O ódio e a polarização que emergem nas redes sociais, além do uso indevido da Inteligência Artificial (IA), estão criando um problema enorme para as democracias. As eleições, por exemplo, um dos maiores símbolos do funcionamento de um sistema representativo, também têm se mostrado motivo de hostilidade e divisão na sociedade, muito por causa da velocidade com que mentiras surgem e se espalham nas redes, grande parte delas criadas por IA.
Isso também está tornando o mundo um lugar mais perigoso. E são as ditaduras, controladoras do uso dessas ferramentas, que estão obtendo vantagem de ganho e escala econômica diante da instabilidade em países liberais, os que mais dependem de boas relações sociais e emocionais. “A sociedade livre sempre foi capaz de produzir resultados econômicos melhores no longo prazo. Pela primeira vez, a equação está mudando. Essa instabilidade interna chega ao ponto de comprometer a performance econômica. As democracias precisam encontrar uma maneira de sobreviver no ambiente digital, que é justamente não se fragmentar, não se ‘matar’ e não se odiar”, afirma Heni Ozi Cukier, cientista político, professor e palestrante.

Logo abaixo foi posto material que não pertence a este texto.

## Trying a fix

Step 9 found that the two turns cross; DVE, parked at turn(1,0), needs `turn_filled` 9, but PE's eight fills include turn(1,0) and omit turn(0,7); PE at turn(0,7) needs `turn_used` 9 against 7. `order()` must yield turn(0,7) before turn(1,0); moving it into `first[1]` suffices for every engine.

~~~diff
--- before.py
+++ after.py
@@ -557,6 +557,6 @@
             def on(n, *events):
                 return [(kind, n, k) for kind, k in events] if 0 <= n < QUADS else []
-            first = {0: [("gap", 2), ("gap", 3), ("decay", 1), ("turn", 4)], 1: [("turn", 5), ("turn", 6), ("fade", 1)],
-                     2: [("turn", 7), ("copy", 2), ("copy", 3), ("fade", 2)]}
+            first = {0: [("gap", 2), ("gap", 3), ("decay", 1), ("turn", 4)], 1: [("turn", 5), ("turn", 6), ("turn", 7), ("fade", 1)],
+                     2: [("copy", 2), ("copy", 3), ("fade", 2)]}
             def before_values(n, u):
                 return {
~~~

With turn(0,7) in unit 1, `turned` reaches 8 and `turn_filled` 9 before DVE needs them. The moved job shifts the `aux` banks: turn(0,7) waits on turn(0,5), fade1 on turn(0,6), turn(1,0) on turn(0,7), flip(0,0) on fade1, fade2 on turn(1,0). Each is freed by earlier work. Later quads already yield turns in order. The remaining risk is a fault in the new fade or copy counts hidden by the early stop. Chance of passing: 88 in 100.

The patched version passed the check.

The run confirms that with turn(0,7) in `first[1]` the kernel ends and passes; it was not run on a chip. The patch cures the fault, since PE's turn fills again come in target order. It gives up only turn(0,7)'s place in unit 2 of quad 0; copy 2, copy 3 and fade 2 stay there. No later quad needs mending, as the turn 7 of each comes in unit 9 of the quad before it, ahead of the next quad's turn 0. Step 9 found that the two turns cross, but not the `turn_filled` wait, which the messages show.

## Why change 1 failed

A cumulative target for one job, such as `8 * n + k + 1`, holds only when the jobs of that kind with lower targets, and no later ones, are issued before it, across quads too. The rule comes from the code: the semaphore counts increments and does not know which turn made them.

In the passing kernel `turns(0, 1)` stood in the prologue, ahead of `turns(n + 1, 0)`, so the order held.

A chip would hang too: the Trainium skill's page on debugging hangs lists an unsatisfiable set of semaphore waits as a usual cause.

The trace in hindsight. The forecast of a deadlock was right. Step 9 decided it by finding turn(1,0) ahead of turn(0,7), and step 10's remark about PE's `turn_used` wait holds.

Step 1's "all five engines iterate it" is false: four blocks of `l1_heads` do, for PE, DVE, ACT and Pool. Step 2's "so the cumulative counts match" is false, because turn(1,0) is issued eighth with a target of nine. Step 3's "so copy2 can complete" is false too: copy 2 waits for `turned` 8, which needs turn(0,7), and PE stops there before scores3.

Isso se torna ainda mais preocupante em um ano em que metade da população global participará de eleições. “A coesão das democracias foi rompida, porque se dividiram por questões ideológicas. Isso as torna fracas, e o outro lado, as ditaduras, sente que é hora de continuar avançando. Isso é irreversível até que o mundo encontre um novo capítulo de como fazer política e conviver na era das redes sociais sem se polarizar, bem como que saiba como administrar a IA em campanha política. Nada disso vai embora, só agravará o cenário. A incerteza que temos é apenas em relação à velocidade com que isso ocorrerá”, complementa Cukier.
“Podemos ter um grande conflito causado por essas tecnologias, não entre países, mas de elas destruírem as relações humanas de muitas maneiras. O ano de 2023 foi a consolidação das IAs de domínio da linguagem, e isso tem um impacto imenso ao mundo. Ainda não sabemos como esse fator mudará a natureza das nossas relações. Imagine pegar tudo o que as redes sociais fizeram para o ambiente político do mundo e potencializar por mil”, frisa.
A postura do Brasil no ambiente geopolítico
Ainda segundo o cientista político, os governos brasileiros persistem em seguir linhas ideológicas nos tratos das relações exteriores, deixando de lado o pragmatismo. Neste momento, a direção ideológica que o País toma é preocupante por não se opor à criação do eixo das ditaduras, com o Brics abrindo as portas a essas nações, adverte.
“Vai chegar uma hora em que será impossível de nos desligarmos disso. Da forma como está, hoje, quando tivermos de tomar um lado, parece que será o lado errado, o do mundo não livre”, pondera. “O Brics decidiu se expandir para se tornar um grande bloco de ditaduras. Esses países [do bloco] farão muita diferença para impulsionar ou frear as rédeas em direção a este lugar para onde o mundo está caminhando”, enfatiza.